何より、真宵さまの大切な人でいらっしゃいますし」
「だ、だからソレは違うんだって……。ぼくは、そのあの」
「まあ、それはともかく。気を取り直しまして」
 ……取り直さないでくれえ……。
 ダメだ。もう、こうなったら、成り行きに身を任せるしかない。
 正直なところ、何が起こっているのかサッパリ分からないけれど。
 春美ちゃんに言われた通り、ぼくは自分の事務所を、頭の中に思い浮かべた。
 出来るだけ、ハッキリとイメージ出来る所を……。
 目を閉じているうちに、やがて辺りの音が静かになった。
 その静かな闇の中、春美ちゃんの声が響いた。


「今、倉院の里の民・綾里春美の名の下に、我は訴える。
 我らが同朋・成歩堂龍一、その御身をば、送らせ給え。
 成歩堂法律事務所への道を開き給え。
 双つの極の合わさりし時にこそ、世の理は露われる。
 全ては、七支刀のお導きのままに…………!」


「!!!!」
 一瞬、目の前が光ったような気がして、ぼくは目を開いた。



 そこにあった光景に、ぼくは、何度もまばたきを繰り返した。
 円い形に敷きつめられていたはずの黒い砂が――ゆるやかに波打っている。
 とてもじゃないけど、さっきまでの地面だとは思えない。
 どちらかと言えば、地面というよりも、そう…………。
 湖のよう。
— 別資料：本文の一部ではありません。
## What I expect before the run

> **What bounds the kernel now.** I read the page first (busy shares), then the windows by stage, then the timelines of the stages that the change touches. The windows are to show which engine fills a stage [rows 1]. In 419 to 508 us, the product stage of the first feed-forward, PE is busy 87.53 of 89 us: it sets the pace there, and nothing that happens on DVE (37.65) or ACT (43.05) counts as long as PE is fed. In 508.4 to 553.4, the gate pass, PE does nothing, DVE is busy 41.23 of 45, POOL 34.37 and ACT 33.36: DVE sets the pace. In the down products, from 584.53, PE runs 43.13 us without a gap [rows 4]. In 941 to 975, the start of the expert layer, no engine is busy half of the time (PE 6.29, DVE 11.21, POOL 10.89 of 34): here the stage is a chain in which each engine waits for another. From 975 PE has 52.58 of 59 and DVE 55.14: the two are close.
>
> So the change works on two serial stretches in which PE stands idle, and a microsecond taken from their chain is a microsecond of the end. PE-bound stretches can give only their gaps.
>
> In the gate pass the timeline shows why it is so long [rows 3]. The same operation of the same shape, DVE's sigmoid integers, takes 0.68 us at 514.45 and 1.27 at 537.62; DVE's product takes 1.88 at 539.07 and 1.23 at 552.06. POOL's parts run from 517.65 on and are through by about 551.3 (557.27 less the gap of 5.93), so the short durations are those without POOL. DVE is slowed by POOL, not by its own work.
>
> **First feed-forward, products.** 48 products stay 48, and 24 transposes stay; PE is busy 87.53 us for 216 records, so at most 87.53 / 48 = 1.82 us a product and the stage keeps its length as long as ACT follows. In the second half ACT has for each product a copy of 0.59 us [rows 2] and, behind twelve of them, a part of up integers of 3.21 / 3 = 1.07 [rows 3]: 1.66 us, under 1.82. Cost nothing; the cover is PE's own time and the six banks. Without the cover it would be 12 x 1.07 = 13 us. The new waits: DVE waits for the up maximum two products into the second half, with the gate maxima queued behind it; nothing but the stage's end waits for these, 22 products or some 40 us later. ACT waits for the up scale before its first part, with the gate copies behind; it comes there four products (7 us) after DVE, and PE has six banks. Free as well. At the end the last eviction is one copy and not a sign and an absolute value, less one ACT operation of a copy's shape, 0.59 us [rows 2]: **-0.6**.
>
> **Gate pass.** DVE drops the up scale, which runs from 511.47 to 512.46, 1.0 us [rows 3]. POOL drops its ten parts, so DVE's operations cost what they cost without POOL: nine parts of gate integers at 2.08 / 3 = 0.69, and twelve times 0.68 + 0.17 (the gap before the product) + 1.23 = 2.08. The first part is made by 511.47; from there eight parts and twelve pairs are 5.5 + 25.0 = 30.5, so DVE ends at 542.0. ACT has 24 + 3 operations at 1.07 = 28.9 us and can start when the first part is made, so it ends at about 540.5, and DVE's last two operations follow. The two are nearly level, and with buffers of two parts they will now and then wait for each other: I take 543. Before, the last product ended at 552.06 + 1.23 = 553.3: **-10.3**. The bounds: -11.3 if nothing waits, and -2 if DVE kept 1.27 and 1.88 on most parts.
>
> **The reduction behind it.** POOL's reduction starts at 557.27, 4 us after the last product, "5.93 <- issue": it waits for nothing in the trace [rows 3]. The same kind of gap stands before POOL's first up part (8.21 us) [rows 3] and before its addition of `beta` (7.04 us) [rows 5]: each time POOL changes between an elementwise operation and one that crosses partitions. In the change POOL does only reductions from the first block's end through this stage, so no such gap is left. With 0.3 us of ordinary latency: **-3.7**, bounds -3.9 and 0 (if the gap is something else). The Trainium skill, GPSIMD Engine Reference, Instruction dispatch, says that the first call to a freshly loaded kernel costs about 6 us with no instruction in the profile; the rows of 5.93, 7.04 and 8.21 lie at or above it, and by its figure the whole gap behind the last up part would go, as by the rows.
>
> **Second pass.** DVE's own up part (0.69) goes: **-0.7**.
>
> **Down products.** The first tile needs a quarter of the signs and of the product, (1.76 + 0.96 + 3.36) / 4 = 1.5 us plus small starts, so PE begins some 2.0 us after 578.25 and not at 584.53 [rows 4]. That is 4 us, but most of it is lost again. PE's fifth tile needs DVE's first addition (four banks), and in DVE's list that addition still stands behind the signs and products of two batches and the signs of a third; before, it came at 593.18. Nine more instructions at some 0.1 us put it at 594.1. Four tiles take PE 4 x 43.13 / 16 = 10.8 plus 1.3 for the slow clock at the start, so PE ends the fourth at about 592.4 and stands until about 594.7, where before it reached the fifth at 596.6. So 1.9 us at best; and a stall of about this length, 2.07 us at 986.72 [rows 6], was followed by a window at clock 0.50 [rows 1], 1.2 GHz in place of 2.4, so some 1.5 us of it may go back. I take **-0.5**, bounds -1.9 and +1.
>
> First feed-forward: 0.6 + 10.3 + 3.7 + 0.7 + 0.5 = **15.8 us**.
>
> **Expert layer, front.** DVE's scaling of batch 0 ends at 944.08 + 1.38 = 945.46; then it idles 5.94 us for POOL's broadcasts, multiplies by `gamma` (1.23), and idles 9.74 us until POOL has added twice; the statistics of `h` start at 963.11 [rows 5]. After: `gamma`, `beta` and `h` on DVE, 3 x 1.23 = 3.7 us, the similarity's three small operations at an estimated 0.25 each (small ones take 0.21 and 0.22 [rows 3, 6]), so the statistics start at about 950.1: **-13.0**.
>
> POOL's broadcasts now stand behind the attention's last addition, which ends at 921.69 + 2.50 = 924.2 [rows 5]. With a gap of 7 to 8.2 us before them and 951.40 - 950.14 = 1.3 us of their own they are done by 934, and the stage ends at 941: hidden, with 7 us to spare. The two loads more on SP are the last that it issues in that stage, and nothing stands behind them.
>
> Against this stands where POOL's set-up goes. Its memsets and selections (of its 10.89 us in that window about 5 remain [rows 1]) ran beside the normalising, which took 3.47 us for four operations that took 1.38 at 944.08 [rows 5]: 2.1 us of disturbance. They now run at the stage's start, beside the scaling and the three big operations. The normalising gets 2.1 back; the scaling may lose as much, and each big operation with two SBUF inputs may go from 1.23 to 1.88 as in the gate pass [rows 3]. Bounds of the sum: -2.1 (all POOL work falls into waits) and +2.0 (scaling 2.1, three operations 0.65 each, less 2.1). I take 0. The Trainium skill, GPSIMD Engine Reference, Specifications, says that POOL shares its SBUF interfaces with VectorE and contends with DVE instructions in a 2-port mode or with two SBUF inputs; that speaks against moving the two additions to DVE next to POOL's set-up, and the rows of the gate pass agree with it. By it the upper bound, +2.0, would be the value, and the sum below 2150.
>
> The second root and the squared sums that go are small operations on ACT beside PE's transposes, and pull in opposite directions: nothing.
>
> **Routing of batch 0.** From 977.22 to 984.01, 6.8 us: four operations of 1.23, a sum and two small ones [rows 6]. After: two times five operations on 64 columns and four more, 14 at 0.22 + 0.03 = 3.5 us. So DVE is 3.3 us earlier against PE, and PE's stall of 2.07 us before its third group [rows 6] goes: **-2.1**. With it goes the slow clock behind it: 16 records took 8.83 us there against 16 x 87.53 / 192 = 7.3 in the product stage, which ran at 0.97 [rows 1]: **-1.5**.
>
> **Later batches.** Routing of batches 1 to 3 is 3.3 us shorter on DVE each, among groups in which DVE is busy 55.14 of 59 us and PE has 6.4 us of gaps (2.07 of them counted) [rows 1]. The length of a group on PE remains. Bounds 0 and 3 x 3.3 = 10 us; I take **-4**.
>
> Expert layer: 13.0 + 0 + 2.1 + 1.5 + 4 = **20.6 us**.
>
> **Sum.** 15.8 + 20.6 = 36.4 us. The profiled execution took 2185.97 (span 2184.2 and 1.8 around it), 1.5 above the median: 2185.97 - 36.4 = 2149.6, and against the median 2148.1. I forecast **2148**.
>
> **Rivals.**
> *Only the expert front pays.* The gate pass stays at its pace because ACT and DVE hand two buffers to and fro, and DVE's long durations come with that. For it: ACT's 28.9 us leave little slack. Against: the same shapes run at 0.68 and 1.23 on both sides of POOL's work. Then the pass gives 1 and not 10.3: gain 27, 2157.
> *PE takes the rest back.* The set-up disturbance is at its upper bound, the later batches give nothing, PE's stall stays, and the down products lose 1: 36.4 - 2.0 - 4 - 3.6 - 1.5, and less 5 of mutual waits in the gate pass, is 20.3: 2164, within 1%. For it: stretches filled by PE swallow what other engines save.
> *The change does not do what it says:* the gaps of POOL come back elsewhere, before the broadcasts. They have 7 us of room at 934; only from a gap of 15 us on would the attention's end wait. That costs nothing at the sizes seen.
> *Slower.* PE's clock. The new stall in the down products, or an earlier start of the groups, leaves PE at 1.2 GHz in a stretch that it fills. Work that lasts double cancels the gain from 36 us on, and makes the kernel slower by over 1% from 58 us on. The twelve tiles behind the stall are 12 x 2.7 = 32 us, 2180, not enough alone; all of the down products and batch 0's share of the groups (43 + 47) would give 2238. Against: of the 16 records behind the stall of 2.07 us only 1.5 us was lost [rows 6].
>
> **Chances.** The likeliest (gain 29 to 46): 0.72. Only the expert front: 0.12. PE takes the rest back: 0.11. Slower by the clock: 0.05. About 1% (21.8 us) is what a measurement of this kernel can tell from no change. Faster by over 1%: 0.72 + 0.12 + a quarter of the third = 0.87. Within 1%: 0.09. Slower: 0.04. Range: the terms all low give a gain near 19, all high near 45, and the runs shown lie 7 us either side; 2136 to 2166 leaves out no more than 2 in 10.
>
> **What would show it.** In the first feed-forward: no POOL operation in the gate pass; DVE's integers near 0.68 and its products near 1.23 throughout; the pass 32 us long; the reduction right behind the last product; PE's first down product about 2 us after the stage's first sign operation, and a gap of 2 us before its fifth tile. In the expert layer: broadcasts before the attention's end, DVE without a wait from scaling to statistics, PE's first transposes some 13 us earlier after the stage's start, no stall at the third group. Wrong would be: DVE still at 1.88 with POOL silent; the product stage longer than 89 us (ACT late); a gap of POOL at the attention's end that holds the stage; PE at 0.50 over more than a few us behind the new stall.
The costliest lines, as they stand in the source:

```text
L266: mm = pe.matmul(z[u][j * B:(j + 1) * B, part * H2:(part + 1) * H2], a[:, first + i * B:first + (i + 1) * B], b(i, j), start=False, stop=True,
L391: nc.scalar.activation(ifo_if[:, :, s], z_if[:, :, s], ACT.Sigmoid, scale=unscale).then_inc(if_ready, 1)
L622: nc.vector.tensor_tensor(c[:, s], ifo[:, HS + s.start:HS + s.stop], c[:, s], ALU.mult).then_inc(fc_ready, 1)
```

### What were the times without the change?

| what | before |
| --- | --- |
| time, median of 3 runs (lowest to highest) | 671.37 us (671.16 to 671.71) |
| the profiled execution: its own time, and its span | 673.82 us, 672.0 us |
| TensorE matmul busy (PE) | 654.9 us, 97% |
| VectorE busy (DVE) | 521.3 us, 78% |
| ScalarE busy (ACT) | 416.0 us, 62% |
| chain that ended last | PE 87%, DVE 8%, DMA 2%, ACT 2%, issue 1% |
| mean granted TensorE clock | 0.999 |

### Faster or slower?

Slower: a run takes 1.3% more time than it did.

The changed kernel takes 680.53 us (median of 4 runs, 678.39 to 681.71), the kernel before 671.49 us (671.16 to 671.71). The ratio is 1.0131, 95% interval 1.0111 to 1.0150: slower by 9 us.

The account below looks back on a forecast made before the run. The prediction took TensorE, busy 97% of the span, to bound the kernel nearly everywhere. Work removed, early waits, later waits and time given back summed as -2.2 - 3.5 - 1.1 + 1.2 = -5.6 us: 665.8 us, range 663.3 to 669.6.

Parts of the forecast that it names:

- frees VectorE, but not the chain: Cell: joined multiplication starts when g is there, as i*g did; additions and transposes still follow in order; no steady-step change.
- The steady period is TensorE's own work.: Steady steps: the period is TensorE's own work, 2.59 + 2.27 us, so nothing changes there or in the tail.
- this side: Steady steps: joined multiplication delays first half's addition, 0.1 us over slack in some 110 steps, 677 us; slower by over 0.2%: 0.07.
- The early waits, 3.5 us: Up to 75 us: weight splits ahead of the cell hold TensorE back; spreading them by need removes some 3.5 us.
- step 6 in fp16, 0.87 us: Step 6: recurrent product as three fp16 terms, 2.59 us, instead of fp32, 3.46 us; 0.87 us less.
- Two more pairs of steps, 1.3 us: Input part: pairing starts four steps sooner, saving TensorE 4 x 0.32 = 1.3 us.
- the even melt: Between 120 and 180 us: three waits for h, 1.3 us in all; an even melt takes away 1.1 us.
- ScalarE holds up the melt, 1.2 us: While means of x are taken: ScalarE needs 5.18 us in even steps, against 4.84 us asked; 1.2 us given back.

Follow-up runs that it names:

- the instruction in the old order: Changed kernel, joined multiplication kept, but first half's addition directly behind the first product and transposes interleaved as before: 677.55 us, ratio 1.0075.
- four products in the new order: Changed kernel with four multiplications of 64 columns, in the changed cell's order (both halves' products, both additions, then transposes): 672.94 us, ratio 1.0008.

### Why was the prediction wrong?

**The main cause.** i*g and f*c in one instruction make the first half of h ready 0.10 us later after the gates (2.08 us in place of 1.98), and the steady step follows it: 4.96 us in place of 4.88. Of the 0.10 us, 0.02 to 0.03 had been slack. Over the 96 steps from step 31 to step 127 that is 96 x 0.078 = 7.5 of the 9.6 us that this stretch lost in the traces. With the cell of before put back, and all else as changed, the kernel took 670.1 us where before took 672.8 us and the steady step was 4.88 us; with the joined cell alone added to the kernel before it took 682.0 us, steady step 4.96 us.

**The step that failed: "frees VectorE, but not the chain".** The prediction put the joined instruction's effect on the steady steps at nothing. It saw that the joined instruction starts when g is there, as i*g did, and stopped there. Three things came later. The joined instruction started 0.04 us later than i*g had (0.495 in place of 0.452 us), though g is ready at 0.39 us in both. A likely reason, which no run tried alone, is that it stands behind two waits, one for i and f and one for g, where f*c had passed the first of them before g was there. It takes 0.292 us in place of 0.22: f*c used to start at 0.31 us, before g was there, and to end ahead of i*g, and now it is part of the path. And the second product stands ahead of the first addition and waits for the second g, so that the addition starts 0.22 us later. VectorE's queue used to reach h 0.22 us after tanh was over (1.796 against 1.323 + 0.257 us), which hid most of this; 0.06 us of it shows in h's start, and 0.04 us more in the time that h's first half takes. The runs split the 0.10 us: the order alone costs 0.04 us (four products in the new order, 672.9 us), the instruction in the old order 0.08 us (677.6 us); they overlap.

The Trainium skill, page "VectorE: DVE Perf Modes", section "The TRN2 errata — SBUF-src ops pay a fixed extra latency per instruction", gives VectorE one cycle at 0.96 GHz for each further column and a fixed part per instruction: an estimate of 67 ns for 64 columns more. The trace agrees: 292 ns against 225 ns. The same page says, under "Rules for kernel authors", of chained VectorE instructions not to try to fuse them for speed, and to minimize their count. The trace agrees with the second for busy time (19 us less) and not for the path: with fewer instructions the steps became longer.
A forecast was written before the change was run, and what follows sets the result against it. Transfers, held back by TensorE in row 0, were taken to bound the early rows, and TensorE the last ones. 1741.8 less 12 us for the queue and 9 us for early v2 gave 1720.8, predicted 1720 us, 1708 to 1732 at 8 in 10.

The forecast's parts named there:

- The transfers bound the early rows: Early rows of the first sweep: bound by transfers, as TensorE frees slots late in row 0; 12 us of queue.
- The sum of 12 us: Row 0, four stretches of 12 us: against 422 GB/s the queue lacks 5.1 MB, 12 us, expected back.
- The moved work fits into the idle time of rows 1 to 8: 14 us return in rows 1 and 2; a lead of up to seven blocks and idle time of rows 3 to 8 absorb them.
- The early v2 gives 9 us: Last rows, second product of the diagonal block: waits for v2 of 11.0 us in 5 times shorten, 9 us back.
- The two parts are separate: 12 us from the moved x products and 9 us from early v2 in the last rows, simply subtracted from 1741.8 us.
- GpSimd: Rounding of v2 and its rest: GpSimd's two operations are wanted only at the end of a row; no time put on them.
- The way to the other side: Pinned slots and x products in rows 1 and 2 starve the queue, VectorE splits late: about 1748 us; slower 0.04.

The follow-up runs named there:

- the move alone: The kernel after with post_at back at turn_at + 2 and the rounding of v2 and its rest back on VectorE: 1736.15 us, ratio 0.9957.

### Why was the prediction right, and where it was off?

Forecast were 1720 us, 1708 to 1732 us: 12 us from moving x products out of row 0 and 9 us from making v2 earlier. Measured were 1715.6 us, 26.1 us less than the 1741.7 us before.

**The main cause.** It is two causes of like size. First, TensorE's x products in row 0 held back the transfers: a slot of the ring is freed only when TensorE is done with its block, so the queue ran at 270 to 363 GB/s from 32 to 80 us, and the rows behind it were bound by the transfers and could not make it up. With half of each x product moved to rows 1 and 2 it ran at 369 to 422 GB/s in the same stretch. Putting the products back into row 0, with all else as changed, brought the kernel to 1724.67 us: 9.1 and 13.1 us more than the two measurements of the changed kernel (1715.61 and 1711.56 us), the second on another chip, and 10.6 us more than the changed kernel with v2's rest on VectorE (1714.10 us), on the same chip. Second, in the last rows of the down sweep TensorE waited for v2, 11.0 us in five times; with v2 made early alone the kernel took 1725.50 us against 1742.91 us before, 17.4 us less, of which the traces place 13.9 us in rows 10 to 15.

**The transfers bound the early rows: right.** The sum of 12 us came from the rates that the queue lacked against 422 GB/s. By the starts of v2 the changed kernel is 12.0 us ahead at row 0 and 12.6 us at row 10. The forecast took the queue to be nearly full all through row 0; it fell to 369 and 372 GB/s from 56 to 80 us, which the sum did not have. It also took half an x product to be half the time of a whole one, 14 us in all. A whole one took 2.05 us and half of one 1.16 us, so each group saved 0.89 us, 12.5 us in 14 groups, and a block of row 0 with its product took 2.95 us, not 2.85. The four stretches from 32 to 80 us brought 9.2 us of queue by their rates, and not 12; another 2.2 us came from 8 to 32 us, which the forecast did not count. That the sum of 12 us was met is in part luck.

水面のようだ。
 そんな景色に、呆然としかかっているぼくの横で、春美ちゃんは言った。
「良かった! 出来ました!」
 まるで、生まれて初めて玉子焼きが出来た!みたいな、そんな明るい声で。
「さあ、なるほどくん。場は整いました。
 心置きなく、行ってらっしゃいませ!」
 ……………………え。
「行くって……どこへ?」
「何をおっしゃいますか。
 お戻りになるのでしょう? その、“じむしょ”という所に」
「う、うん。そのつもりだけど」
「ですから、わたくし、こうして“道”をお作りしました。必ずや、なるほどくんをお送りできるように」
 さあ、どうぞ!
 そう言って、彼女は輝く笑顔で、ぼくを促した。
 とてつもなくアヤシイ感じに波打っている、謎の水面に手を向けて。
 間違いない。彼女は、こう言っているんだ。


『飛び込め』と。


「え、ええと……その……。……ええと」
 どうしよう。
 どう断ったらいいものか、こういう時に限って言葉が出ない。
 法廷での弁論だったら、もっともらしい理屈が幾らでも湧いてくるのに。
「…………如何なさいました? なるほどくん。
 もしやわたくし、何か至らない点でもあったのでしょうか……?」
「あ! いや。そういうわけじゃ……」
 ぼく以上にオロオロとし始めた春美ちゃんに、ぼくは努めて笑ってみせた。
「大丈夫。春美ちゃんは、よくやってくれてるよ」
「本当ですか……?」
「うん。だから、そんな顔しないで」
 行ってやるから。ここから事務所へ。
 ぼくは、黒い砂を区切っているナワに、片足を乗せた。
 もう一方の足を、砂の上に乗せてみると、やっぱり……というべきなのか……沈む。
ずぶずぶと。“水面”に。
 ぼくは、後ろを向いて尋ねた。
「あの。春美ちゃん。念のため訊くけど、本当に大丈夫なんだよね? これ」
「ハイ! モチロンです。…………実際に出来たのは、今日が初めてですが」
「へえ、そう…………。……って」
 えええぇぇぇッ!
「ちょ、ちょっと待った!」
 いくら何でもそんな無責任な――と、異議を申し立てようとした、その時。


 足が滑った。


「うわッ!」
「あッ! なるほどくん!」
 そう叫んだ春美ちゃんの声を後ろに。
 ぼくは、“水面”の下へ落ちて行った。


「痛ッ!」
 ぼくが、“水面”から落ちたのと、どこかの床にぶつかったのは、ほぼ同時の事だった。
 見覚えのある景色を見渡す。
 ドアを開け、その外も確認してから、ぼくは自分が本当に事務所に戻って来ている事を理解した。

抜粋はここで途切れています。